Abtreibungs“tourismus“ aus Polen

Da Abtreibungen in Polen in beinahe allen Fällen illegal sind und sich immer weniger Ärzte bereit finden, Abtreibungen durchzuführen, nehmen die Reisen von ungewollt schwangeren Frauen nach Deutschland zu. In der Berliner Zeitung gab es dazu heute eine Reportage.

Ein solcher Eingriff wäre in Krawczyks Heimatland nicht möglich gewesen. Das in Polen geltende Abtreibungsrecht ist eines der restriktivsten in Europa und lässt einen Schwangerschaftsabbruch nur in wenigen Ausnahmefällen zu.

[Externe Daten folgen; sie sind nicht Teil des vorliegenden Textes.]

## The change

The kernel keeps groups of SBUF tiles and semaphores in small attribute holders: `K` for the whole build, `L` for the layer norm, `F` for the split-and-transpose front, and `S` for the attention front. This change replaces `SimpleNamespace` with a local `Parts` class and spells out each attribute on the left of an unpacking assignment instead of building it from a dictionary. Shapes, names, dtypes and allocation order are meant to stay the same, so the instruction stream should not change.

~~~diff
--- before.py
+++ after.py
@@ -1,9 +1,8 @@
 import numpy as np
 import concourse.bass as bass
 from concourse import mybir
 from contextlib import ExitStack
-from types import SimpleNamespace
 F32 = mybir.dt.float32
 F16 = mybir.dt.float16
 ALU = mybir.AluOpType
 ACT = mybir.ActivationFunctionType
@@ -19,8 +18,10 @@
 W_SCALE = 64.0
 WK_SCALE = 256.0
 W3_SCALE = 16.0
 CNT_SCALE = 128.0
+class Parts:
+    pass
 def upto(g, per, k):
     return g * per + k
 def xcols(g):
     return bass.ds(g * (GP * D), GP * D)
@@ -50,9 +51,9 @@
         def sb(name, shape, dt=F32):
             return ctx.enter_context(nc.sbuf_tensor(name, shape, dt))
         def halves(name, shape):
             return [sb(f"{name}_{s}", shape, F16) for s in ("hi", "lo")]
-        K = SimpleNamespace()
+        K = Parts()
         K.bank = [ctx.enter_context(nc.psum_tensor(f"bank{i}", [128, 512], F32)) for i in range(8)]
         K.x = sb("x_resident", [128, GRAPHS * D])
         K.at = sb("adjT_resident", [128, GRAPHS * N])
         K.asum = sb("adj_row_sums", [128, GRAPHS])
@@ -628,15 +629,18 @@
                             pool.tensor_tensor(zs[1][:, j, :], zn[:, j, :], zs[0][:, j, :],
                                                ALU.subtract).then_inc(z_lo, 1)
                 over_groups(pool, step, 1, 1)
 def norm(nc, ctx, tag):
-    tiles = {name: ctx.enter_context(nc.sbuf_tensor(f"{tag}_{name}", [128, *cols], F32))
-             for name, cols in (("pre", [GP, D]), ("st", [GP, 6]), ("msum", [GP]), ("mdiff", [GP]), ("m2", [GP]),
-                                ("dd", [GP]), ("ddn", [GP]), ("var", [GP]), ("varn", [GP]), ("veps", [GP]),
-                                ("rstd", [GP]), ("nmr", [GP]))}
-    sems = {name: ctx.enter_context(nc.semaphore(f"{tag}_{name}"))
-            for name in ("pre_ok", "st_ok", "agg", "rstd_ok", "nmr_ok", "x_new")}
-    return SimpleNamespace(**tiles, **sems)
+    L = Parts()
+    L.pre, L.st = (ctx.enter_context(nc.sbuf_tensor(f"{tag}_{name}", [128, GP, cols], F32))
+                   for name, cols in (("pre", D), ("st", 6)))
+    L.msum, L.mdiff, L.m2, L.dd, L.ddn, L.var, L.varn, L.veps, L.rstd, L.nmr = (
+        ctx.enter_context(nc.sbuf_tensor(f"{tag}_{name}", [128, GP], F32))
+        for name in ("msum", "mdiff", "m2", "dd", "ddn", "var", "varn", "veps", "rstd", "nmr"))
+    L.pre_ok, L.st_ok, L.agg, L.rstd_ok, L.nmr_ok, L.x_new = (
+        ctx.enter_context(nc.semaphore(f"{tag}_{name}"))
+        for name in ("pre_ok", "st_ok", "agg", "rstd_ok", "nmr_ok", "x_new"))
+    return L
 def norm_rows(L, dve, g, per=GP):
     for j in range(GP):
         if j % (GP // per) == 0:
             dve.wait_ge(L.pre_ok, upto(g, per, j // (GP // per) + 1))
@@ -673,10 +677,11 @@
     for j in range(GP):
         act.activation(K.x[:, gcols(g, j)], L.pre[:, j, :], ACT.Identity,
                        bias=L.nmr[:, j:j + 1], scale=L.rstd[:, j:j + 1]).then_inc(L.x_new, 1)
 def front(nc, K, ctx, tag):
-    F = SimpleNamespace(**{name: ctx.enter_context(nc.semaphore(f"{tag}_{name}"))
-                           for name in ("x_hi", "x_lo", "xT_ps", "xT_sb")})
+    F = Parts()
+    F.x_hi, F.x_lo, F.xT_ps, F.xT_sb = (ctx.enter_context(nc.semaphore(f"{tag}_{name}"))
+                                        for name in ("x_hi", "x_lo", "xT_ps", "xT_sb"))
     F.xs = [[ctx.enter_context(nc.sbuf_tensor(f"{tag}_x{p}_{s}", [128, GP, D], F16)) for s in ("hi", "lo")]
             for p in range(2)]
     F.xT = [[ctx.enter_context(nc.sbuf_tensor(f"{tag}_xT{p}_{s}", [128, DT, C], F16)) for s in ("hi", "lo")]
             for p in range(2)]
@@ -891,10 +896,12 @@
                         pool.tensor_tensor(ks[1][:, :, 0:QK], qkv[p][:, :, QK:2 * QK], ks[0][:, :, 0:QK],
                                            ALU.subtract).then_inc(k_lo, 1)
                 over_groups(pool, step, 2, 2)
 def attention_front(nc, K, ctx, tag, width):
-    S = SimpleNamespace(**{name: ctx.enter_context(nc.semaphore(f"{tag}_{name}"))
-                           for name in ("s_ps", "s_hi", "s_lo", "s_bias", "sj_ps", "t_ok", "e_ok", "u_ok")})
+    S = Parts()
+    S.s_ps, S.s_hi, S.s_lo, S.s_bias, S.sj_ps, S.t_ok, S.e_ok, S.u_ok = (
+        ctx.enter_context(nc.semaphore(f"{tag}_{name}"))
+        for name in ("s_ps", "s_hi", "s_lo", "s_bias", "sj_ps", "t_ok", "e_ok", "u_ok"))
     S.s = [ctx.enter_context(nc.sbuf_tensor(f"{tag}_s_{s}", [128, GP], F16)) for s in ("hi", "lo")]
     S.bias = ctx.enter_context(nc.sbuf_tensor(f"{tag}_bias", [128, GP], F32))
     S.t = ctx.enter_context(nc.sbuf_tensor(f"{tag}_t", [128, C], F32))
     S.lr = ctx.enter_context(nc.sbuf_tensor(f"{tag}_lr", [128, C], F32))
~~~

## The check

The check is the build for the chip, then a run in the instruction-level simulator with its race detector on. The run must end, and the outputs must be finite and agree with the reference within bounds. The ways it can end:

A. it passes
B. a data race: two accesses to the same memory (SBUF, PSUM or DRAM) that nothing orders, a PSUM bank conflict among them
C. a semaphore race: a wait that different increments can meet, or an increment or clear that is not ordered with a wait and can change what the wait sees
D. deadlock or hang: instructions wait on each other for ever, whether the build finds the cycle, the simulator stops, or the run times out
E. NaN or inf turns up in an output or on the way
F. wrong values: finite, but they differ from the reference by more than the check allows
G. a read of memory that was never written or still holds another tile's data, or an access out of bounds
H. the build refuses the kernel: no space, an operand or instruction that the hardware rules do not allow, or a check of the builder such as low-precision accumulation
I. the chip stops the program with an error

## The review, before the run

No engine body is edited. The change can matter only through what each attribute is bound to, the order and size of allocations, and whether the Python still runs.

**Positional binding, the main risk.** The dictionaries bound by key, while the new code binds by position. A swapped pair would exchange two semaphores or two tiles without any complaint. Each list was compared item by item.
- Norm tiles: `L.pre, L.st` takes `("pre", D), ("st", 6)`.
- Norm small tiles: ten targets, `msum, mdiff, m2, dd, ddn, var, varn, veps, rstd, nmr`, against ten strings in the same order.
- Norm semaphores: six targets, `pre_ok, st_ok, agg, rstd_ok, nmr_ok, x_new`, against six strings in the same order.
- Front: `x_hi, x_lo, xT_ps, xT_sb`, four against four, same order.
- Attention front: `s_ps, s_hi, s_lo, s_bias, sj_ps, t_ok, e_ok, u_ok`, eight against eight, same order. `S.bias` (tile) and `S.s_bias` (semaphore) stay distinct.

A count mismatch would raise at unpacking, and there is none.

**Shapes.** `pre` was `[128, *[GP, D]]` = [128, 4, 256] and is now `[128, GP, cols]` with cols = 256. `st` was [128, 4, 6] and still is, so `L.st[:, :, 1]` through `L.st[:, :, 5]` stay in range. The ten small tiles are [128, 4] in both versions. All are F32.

Es war wohl die katholische Kirche mit im Spiel, als das Gesetz 1993 eingeführt wurde. Zu mehr Kindersegen hat es aber nicht geführt. Die Geburtenrate in Polen ist ähnlich niedrig wie die in Deutschland, und die Frauen entscheiden sich auch immer später für ein Kind. Bis zu 200.000 Schwangerschaften werden jährlich abgebrochen, schätzt die polnische Föderation für Frauen und Familienplanung – die meisten illegal im Untergrund in Polen. Doch zunehmend fahren die Frauen dafür ins Ausland. Etwa jede siebte Abtreibung wird in Großbritannien, Österreich, den Niederlanden oder Deutschland vorgenommen. Vor allem in den grenznahen Krankenhäusern in Schwedt, Berlin und Prenzlau boomt der Abtreibungstourismus.
„Es hat sich unter den Polinnen herumgesprochen, dass Abtreibungen bei uns auch für sie legal sind“, sagt Janusz Rudzinski, Gynäkologe an der Frauenklinik in Prenzlau. Voraussetzung ist, dass sie sich vorher beraten lassen. 300 solcher Patientinnen hatte Rudzinskis Klinik im vergangenen Jahr. Dieses Jahr waren es bereits 600, schätzt der aus Polen stammende Arzt. Der Eingriff kostet 410 Euro. Die Frauen kommen aus ganz Polen.